Stored dataset items:
—————

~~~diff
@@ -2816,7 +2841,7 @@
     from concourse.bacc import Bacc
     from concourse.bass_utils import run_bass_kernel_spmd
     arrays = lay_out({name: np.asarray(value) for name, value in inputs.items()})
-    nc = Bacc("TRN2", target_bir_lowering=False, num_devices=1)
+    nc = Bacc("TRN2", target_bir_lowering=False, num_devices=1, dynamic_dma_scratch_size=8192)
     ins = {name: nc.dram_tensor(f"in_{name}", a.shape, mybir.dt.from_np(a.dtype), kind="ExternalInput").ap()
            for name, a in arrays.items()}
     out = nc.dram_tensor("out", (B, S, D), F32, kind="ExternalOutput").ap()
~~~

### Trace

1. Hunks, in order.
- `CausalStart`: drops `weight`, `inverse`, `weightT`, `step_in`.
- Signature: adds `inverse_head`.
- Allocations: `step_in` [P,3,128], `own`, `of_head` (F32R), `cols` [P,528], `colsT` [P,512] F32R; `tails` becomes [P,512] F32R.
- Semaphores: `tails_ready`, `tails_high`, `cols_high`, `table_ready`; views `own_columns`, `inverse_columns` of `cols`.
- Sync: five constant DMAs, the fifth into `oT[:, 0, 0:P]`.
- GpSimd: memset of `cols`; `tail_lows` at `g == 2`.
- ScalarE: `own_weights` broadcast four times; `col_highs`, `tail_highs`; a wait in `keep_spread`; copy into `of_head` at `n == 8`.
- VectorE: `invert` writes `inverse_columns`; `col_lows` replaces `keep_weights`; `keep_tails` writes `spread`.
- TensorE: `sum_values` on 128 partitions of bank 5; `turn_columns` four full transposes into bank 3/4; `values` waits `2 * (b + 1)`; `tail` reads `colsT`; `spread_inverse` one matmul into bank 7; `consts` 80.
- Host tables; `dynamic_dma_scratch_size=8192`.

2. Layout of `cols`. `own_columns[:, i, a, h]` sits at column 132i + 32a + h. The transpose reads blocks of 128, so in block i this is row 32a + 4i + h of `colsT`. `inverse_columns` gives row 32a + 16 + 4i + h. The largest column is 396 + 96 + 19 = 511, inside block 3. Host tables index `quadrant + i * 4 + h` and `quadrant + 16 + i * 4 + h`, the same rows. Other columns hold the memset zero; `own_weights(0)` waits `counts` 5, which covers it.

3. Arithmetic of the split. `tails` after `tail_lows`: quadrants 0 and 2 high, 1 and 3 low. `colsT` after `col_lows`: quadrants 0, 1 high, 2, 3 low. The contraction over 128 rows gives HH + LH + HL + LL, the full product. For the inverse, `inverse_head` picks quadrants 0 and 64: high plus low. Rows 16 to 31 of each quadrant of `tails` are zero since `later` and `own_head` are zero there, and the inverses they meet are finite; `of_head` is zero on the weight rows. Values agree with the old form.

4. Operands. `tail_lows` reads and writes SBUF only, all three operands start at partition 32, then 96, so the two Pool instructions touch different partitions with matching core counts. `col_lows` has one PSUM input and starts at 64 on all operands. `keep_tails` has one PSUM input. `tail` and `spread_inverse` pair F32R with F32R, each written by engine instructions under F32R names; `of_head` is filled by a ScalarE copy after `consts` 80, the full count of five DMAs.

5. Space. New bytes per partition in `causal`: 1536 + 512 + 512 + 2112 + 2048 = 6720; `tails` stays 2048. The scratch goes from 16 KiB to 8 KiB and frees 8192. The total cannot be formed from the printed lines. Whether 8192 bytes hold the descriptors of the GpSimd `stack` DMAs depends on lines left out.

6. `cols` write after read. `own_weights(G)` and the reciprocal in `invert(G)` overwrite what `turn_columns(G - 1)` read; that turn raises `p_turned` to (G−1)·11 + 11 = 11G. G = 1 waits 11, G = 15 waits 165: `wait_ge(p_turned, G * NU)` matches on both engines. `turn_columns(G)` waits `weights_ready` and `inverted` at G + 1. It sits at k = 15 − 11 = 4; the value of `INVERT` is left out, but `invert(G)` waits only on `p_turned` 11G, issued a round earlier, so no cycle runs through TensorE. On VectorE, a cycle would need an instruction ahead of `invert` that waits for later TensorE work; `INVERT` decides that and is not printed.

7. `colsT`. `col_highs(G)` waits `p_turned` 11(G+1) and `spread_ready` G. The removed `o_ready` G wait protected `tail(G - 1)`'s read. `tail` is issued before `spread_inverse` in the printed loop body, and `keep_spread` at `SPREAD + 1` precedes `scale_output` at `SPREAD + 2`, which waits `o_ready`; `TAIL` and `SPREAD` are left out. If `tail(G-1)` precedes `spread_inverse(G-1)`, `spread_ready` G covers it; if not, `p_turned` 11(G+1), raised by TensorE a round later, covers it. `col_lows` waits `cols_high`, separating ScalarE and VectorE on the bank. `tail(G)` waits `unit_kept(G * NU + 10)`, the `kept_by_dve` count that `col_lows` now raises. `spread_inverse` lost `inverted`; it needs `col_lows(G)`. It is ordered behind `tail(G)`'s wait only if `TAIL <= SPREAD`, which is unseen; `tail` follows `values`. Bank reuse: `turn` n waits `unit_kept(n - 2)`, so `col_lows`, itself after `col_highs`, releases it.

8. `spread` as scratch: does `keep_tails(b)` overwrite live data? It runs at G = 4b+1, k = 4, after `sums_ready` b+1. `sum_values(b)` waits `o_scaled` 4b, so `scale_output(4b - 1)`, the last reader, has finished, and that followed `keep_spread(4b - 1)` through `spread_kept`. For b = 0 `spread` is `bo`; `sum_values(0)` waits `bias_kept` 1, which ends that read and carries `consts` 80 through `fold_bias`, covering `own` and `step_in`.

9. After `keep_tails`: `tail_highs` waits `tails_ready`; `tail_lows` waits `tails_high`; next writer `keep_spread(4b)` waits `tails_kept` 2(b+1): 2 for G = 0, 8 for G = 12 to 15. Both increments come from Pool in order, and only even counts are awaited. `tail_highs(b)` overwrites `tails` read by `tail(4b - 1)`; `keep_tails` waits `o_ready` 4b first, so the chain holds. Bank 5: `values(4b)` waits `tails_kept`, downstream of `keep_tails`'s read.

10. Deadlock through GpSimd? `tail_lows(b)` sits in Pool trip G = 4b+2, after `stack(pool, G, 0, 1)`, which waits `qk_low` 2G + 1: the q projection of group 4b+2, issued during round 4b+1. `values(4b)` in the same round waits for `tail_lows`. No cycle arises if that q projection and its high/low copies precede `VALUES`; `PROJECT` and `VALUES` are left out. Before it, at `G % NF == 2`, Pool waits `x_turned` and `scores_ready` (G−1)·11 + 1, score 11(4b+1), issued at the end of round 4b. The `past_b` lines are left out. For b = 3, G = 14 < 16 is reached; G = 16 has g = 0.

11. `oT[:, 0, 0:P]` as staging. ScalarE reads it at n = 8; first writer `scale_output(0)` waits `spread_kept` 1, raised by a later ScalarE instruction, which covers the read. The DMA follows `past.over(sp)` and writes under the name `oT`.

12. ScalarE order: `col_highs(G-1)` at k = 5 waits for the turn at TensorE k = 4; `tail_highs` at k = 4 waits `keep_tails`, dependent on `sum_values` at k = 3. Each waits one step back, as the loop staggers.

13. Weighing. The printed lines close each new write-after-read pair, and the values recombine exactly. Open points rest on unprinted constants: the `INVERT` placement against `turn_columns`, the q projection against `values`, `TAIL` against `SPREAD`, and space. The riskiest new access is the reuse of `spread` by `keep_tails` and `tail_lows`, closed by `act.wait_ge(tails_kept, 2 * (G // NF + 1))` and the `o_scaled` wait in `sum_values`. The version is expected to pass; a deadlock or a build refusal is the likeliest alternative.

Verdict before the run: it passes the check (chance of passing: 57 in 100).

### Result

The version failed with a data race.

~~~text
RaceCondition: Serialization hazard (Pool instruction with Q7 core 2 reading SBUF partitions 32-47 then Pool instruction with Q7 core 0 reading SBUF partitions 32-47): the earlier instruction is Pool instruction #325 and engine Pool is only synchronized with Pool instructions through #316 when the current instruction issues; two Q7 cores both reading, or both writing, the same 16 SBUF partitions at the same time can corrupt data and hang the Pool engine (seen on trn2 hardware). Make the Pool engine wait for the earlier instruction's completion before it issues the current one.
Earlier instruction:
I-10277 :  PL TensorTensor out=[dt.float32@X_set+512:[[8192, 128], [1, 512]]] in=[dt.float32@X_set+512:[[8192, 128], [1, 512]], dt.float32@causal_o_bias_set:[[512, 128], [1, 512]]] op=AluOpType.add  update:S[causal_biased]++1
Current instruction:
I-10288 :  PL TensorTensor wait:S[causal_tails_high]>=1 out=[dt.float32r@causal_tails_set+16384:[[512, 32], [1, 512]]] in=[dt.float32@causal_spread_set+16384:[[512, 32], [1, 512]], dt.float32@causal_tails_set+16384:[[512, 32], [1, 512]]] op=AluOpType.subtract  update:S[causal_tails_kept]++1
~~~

—————

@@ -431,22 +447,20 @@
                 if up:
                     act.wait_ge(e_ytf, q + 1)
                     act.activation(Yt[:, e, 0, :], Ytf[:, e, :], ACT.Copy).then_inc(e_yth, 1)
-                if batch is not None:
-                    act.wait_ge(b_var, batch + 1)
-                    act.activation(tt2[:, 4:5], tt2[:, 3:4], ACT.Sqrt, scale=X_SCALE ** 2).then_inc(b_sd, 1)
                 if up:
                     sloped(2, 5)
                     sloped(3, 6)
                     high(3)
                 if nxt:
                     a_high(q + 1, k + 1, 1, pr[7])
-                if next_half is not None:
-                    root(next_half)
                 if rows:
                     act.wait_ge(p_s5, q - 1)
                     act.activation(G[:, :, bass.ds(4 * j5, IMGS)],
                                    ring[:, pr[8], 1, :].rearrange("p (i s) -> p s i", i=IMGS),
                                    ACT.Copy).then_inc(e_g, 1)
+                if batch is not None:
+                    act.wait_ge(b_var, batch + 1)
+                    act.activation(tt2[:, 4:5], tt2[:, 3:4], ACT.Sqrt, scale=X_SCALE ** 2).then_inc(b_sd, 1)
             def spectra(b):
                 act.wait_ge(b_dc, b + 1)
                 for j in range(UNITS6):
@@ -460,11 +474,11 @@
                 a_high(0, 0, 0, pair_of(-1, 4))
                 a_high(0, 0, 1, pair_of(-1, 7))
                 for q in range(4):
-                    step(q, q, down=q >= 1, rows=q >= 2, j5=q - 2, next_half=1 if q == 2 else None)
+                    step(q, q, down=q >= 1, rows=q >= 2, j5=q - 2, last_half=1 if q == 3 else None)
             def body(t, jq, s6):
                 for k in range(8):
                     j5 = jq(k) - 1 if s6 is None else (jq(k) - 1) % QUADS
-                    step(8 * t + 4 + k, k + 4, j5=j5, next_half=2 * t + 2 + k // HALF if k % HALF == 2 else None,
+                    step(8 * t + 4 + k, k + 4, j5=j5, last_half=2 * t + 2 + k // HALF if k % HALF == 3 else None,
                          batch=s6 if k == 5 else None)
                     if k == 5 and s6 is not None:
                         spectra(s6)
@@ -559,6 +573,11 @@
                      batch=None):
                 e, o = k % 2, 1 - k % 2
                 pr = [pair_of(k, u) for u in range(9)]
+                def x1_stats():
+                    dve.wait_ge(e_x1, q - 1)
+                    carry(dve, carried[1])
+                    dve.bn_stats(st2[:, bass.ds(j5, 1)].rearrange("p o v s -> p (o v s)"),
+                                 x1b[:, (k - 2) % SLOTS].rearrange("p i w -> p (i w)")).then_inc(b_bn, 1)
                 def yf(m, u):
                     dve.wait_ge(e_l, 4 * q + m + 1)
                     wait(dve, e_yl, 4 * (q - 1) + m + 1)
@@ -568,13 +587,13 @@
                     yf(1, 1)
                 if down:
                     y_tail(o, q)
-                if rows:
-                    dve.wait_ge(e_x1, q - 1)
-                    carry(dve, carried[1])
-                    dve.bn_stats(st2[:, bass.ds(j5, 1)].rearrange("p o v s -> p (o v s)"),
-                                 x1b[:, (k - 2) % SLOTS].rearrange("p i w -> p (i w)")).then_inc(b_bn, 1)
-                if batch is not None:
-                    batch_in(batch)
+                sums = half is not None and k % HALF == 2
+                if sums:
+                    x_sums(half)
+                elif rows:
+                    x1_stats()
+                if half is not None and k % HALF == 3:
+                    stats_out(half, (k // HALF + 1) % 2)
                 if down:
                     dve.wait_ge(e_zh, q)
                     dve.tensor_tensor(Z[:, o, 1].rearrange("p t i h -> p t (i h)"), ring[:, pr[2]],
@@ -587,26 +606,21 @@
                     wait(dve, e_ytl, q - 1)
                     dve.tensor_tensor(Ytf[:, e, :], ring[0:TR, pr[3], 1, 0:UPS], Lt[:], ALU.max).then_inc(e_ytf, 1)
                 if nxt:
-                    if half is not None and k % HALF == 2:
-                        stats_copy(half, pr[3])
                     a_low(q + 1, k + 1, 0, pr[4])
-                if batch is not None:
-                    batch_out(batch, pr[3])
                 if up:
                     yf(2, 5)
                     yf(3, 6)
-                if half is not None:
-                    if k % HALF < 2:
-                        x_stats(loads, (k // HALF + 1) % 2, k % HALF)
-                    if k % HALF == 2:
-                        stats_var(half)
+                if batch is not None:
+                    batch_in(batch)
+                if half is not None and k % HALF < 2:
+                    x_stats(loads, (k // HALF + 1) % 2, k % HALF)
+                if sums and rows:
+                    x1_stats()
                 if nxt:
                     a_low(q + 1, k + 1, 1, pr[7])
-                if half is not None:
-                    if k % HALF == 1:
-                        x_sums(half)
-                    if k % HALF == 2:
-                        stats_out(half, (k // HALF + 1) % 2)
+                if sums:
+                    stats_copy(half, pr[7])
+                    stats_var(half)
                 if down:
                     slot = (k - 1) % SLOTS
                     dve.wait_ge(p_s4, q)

—————

## Task goal
Give back, exactly as written, the stretch from the line with "of five DMAs." through the line with "is not printed.", and no other lines from the records above.

## Answer below
4. Operands. `tail_lows` reads and writes SBUF only, all three operands start at partition 32, then 96, so the two Pool instructions touch different partitions with matching core counts. `col_lows` has one PSUM input and starts at 64 on all operands. `keep_tails` has one PSUM input. `tail` and `spread_inverse` pair F32R with F32R, each written by engine instructions under F32R names; `of_head` is filled by a ScalarE copy after `consts` 80, the full count of five DMAs.

5. Space. New bytes per partition in `causal`: 1536 + 512 + 512 + 2112 + 2048 = 6720; `tails` stays 2048. The scratch goes from 16 KiB to 8 KiB and frees 8192. The total cannot be formed from the printed lines. Whether 8192 bytes hold the descriptors of the GpSimd `stack` DMAs depends on lines left out.

6. `cols` write after read. `own_weights(G)` and the reciprocal in `invert(G)` overwrite what `turn_columns(G - 1)` read; that turn raises `p_turned` to (G−1)·11 + 11 = 11G. G = 1 waits 11, G = 15 waits 165: `wait_ge(p_turned, G * NU)` matches on both engines. `turn_columns(G)` waits `weights_ready` and `inverted` at G + 1. It sits at k = 15 − 11 = 4; the value of `INVERT` is left out, but `invert(G)` waits only on `p_turned` 11G, issued a round earlier, so no cycle runs through TensorE. On VectorE, a cycle would need an instruction ahead of `invert` that waits for later TensorE work; `INVERT` decides that and is not printed.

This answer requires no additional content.